On Wednesday 29th September 2010, the Ministry of Education of the Government of the Republic of Trinidad and Tobago began distribution of laptops for students entering secondary school for the first time. The initiative cost TT$83 million (approximately US$13 million) in direct acquisition costs but I am unable to locate any information on the cost allocated for training of the teachers and (presumably) improved infrastructure at the schools.

Based on my research, a summary of the machines would be follows:

  • 20,300 HP 425 Notebook Computers with Windows 7
  • 14″ LED-backlit display
  • 2.2 GHz AMD Athlon II Dual-Core Processor
  • 320 GB, 7200 RPM Hard Drive
  • 3 GB DDR3 SDRAM
  • 802.11b/g/n Wireless and Bluetooth radios
  • 9 cell battery
  • Carrying case
  • Microsoft Innovative Suite (MSIS) including Microsoft Office
  • Remote tracking and remote-wipe capability
  • Warranty, “Food and Beverage Damage” and spare parts warehoused in T&T

Unlike other classroom laptop projects around the world, T&T students will be permitted to take these laptops home and use them on their own time. Under the government’s plan, in the next five years all secondary school students will be equipped with a laptop computer. I am unsure what the government may have in mind for those students who choose to pursue the additional two years of Form 6 schooling.

While the general public argues over the merit of this project, there are some factors that IT Professionals, Educators and Market Analysts must bear in mind now that the initiative has become reality.

Brand Recognition: An entire generation will grow up on HP and Microsoft products. This is marketing at its best – by offering products at a massive discount today, an entire generation – and their parents – will become likely return customers in future. For those involved in PC supply and repair, expect a larger customer base in a few short years and an increase in HP products on the market. Developers and administrators can expect no reduction in the demand for Microsoft products and platforms. Perhaps it is time to start ramping up those SharePoint and Office Web Apps deployments.

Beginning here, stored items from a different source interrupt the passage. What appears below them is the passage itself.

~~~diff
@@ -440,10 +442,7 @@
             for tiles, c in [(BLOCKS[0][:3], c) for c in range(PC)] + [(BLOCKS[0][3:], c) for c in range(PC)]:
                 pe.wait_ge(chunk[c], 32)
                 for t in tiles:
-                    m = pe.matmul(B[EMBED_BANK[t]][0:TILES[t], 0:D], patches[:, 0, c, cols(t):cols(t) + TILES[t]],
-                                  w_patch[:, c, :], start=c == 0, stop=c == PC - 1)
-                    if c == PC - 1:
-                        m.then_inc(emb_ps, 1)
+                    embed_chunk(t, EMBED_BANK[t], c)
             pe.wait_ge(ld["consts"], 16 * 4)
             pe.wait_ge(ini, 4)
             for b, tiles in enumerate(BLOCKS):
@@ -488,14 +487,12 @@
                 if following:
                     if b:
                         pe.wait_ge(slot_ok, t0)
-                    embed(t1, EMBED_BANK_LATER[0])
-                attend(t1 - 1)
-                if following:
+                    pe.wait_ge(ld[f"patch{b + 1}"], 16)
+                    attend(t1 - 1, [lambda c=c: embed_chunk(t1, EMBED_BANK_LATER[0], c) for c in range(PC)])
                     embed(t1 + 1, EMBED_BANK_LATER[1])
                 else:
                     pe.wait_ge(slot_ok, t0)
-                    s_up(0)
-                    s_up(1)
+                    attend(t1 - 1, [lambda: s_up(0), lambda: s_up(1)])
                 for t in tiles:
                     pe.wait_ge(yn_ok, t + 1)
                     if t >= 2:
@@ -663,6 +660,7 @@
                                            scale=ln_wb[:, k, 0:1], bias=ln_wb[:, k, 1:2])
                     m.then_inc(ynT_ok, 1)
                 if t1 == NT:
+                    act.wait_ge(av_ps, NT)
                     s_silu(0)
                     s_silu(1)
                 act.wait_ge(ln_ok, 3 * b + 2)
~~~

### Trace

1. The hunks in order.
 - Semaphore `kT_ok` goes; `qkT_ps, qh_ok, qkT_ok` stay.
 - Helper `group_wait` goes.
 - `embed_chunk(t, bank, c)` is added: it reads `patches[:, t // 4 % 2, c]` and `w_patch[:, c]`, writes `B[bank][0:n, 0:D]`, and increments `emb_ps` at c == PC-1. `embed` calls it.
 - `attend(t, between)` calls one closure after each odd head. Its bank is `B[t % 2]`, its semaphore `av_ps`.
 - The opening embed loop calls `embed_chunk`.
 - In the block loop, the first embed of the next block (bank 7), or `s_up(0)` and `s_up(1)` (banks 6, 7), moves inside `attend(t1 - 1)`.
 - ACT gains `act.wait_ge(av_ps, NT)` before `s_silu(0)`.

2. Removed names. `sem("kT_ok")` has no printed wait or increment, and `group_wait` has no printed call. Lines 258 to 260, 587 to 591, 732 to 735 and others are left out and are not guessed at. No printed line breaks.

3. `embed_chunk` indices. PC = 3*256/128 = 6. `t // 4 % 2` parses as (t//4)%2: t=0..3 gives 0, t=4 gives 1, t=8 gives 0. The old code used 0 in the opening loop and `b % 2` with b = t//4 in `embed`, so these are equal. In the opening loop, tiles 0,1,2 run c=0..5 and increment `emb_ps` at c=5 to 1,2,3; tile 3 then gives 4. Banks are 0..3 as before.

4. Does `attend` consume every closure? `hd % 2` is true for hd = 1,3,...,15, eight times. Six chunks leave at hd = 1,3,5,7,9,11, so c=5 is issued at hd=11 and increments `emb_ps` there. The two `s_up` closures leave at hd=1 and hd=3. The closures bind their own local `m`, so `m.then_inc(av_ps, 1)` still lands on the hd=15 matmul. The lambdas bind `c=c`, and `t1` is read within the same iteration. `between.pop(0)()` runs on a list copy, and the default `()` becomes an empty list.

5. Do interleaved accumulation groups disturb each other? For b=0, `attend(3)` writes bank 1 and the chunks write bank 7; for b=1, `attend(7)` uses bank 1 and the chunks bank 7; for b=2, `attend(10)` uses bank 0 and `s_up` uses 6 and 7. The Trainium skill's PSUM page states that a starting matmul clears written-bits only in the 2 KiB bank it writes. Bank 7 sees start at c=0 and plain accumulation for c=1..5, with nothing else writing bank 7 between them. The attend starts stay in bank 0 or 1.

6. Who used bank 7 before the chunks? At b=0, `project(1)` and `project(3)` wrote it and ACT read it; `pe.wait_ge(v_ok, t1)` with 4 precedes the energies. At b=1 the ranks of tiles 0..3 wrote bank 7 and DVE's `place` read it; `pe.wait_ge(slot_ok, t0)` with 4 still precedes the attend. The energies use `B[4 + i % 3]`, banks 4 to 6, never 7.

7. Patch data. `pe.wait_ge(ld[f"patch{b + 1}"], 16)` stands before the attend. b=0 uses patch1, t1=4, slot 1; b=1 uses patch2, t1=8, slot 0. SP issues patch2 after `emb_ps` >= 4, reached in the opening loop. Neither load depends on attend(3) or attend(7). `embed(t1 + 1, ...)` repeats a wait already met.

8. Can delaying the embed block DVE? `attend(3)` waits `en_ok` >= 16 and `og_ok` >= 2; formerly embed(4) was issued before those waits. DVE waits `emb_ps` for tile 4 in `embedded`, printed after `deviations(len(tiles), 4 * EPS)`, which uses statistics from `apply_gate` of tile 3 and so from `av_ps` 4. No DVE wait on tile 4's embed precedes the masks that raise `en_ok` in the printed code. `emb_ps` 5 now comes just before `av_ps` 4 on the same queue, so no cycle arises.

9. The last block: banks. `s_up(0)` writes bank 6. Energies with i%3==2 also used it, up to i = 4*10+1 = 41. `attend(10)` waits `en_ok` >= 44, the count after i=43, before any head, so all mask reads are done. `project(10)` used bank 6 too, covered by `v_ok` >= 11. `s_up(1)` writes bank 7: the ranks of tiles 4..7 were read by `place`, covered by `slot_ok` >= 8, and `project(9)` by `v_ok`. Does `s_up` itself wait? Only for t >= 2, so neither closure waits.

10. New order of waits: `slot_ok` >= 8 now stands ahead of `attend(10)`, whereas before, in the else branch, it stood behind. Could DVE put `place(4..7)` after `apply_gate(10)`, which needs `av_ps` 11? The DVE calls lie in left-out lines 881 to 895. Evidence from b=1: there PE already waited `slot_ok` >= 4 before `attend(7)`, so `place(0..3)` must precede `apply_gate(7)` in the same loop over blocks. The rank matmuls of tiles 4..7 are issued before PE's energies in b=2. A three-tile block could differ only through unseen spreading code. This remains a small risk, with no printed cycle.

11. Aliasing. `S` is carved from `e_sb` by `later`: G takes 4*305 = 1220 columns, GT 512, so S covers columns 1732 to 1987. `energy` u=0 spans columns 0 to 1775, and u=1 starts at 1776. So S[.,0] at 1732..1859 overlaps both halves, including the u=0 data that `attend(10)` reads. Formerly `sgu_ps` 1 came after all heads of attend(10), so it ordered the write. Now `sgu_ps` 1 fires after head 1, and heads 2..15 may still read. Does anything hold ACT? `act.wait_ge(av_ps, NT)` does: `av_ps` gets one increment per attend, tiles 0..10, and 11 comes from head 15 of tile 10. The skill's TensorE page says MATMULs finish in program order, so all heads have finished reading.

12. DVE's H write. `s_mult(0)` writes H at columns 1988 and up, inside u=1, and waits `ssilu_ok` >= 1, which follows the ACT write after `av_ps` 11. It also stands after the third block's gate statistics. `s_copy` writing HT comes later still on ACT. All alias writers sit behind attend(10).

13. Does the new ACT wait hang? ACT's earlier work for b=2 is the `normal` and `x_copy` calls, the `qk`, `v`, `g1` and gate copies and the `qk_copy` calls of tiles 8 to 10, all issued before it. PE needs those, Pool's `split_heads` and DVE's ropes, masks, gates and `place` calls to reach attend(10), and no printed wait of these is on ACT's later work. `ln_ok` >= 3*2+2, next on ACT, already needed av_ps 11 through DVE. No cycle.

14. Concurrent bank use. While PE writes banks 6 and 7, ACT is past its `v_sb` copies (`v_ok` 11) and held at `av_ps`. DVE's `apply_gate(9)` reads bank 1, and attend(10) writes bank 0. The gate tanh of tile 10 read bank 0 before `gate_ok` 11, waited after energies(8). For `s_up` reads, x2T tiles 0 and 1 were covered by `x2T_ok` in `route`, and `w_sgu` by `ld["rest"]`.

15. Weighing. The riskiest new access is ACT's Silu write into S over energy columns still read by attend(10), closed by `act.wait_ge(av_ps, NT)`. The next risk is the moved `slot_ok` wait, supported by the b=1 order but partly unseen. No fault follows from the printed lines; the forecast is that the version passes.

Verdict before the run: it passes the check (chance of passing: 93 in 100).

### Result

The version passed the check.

Social Networking: As it is, we Trinis are on the social media bandwagon and it may be reasonable to expect a further significant increase in T&T Facebook and Twitter accounts in the coming  years. It is no secret that teenagers and young adults represent a significant market segment and now they will have laptops en masse.  I recall creating a Facebook advertisement targeted at Trinidadians and Tobagonians aged 16-34. When I entered these criteria into Facebook’s advertisement builder, it provided me an estimated reach of over 248,000 persons. This was a few months ago before any laptop distribution. Webmasters, App Developers, Business Strategists, Advertisers, take note!

Bandwidth: Internet access for teachers and students will be provided via the government’s Wide Area Network (WAN) known as GOVNETT. It is claimed this will have no impact on residential and commercial customers but I am skeptical: The speeds offered by ISPs are increasing – just recently my 10 Mbps cable package made a leap to 25 Mbps. However, my actual browsing and download speed has not really reflected this change. It suggests to me that our links to the outside world may be in need of an upgrade, particularly with a large number of students jumping on board. From what I can find, GOVNETT uses   the Telecommunication Services of Trinidad and Tobago (TSTT) and I would consider it poor design if there is no backup connection via a second ISP.

Training: Teacher education programmes will need to place a greater emphasis on using technology in the classroom. It simply will not do for the students to better understand the technology than their educators. The workforce is going to change. For several years now, employers have been increasingly asking for their workers to be computer literate. In order to stay relevant, older generations must return to the classroom and ensure that their ability to use the tools of the digital era are in line with their experience in their respective fields.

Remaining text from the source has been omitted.